**ASSIGNMENT**
Only one stretch of the data below is needed. Output the lines from the one with "core 0 I-3308: parked" up to and including the one with "core 0 I-3314: parked", exactly as they stand.

**GIVEN DATA**
○ ○ ○ ○ ○

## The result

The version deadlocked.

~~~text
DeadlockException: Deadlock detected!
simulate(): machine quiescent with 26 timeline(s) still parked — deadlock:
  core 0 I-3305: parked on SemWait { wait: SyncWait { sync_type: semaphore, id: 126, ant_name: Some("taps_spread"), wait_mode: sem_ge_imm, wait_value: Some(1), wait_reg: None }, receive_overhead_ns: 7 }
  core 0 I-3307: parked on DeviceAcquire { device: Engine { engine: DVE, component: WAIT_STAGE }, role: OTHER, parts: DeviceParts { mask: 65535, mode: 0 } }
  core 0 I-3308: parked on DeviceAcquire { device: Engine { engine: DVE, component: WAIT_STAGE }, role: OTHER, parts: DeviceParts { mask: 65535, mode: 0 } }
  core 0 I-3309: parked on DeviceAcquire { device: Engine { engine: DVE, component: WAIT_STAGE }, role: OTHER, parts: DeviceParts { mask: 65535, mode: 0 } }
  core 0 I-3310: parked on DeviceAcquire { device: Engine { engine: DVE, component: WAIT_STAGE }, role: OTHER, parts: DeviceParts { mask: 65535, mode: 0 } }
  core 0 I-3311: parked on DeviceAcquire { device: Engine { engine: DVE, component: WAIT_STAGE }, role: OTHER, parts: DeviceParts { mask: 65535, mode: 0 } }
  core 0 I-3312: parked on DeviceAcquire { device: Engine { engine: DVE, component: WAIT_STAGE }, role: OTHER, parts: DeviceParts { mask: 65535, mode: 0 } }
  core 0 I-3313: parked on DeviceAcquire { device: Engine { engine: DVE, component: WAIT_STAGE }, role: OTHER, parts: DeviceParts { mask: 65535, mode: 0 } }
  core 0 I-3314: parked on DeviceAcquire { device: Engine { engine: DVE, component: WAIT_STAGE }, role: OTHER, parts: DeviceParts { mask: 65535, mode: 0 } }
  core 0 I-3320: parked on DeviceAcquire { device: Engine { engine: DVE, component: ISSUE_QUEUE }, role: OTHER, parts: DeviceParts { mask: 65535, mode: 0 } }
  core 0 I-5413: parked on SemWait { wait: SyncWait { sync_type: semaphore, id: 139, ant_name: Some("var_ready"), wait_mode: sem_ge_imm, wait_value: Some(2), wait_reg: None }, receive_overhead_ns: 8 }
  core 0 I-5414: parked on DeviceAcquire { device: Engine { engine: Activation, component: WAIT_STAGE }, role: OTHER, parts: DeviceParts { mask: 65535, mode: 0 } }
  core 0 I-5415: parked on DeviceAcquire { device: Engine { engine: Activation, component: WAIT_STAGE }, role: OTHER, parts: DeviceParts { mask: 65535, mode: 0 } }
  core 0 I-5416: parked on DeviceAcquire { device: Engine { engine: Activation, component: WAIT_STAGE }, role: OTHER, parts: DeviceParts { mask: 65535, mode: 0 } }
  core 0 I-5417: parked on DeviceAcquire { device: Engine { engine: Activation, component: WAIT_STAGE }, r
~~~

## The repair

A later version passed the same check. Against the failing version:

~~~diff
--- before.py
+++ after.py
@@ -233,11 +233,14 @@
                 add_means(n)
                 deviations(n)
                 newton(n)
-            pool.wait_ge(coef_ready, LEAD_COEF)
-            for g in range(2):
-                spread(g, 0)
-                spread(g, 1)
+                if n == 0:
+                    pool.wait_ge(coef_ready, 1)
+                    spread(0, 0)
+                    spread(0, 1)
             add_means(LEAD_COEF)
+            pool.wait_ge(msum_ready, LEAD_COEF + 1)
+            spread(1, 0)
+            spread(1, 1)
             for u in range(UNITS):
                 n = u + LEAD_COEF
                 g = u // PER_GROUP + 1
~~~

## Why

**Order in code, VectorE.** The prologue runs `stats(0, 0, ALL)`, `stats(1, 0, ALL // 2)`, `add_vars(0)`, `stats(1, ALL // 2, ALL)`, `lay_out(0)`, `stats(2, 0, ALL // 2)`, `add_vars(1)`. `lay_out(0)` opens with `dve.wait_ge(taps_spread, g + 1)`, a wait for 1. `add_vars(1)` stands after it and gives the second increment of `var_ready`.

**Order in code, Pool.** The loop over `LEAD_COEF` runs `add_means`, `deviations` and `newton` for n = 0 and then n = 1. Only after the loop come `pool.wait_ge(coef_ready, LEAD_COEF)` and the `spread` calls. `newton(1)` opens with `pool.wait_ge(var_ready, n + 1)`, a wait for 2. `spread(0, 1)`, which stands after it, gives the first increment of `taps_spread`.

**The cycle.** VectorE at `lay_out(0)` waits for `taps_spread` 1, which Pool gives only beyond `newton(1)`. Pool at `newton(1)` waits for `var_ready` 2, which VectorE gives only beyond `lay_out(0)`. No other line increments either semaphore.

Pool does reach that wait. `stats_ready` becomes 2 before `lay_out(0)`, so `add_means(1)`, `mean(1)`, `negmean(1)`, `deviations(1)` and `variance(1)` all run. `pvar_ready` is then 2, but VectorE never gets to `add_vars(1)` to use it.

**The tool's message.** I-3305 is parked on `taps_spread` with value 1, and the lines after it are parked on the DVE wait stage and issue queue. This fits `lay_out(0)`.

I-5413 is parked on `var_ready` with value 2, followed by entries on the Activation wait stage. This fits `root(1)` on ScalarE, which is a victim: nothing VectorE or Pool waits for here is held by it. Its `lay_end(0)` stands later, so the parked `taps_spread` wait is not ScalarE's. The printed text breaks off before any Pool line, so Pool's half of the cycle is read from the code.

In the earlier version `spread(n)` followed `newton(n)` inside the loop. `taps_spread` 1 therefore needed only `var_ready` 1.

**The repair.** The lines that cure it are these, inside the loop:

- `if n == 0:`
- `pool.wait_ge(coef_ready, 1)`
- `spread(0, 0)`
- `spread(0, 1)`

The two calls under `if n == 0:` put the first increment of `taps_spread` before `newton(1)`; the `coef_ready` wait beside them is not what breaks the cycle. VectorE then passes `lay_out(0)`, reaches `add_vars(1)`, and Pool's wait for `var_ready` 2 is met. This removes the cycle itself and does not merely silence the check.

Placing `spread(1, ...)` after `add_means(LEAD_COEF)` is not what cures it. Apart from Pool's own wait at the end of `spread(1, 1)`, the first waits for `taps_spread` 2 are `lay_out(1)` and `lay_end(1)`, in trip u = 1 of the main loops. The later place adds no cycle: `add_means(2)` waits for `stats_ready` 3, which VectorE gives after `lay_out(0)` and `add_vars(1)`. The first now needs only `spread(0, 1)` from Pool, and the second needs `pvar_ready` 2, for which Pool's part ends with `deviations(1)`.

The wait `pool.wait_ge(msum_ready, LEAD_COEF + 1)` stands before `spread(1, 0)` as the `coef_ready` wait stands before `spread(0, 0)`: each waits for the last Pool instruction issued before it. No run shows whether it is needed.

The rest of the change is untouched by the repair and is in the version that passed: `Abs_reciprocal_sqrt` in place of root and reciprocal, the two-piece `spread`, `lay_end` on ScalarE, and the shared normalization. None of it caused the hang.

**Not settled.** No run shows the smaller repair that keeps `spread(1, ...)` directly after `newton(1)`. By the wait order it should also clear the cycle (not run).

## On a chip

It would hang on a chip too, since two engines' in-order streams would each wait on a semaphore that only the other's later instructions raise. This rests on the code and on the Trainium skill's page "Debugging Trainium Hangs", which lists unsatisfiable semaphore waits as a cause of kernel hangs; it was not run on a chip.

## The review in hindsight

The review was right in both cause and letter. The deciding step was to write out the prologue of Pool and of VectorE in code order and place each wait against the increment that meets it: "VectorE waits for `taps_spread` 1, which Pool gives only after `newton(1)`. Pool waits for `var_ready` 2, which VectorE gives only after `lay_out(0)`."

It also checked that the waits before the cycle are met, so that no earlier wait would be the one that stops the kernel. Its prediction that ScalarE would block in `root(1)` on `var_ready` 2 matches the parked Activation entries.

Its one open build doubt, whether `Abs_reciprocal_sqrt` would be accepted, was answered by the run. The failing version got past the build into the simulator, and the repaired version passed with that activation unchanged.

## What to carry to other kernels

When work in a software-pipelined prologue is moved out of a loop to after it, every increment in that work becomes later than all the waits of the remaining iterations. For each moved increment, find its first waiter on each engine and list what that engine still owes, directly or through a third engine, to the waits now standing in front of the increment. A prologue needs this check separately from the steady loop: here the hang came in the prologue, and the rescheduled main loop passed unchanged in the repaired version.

○ ○ ○ ○ ○

**ANSWER TO THIS EXERCISE**
  core 0 I-3308: parked on DeviceAcquire { device: Engine { engine: DVE, component: WAIT_STAGE }, role: OTHER, parts: DeviceParts { mask: 65535, mode: 0 } }
  core 0 I-3309: parked on DeviceAcquire { device: Engine { engine: DVE, component: WAIT_STAGE }, role: OTHER, parts: DeviceParts { mask: 65535, mode: 0 } }
  core 0 I-3310: parked on DeviceAcquire { device: Engine { engine: DVE, component: WAIT_STAGE }, role: OTHER, parts: DeviceParts { mask: 65535, mode: 0 } }
  core 0 I-3311: parked on DeviceAcquire { device: Engine { engine: DVE, component: WAIT_STAGE }, role: OTHER, parts: DeviceParts { mask: 65535, mode: 0 } }
  core 0 I-3312: parked on DeviceAcquire { device: Engine { engine: DVE, component: WAIT_STAGE }, role: OTHER, parts: DeviceParts { mask: 65535, mode: 0 } }
  core 0 I-3313: parked on DeviceAcquire { device: Engine { engine: DVE, component: WAIT_STAGE }, role: OTHER, parts: DeviceParts { mask: 65535, mode: 0 } }
  core 0 I-3314: parked on DeviceAcquire { device: Engine { engine: DVE, component: WAIT_STAGE }, role: OTHER, parts: DeviceParts { mask: 65535, mode: 0 } }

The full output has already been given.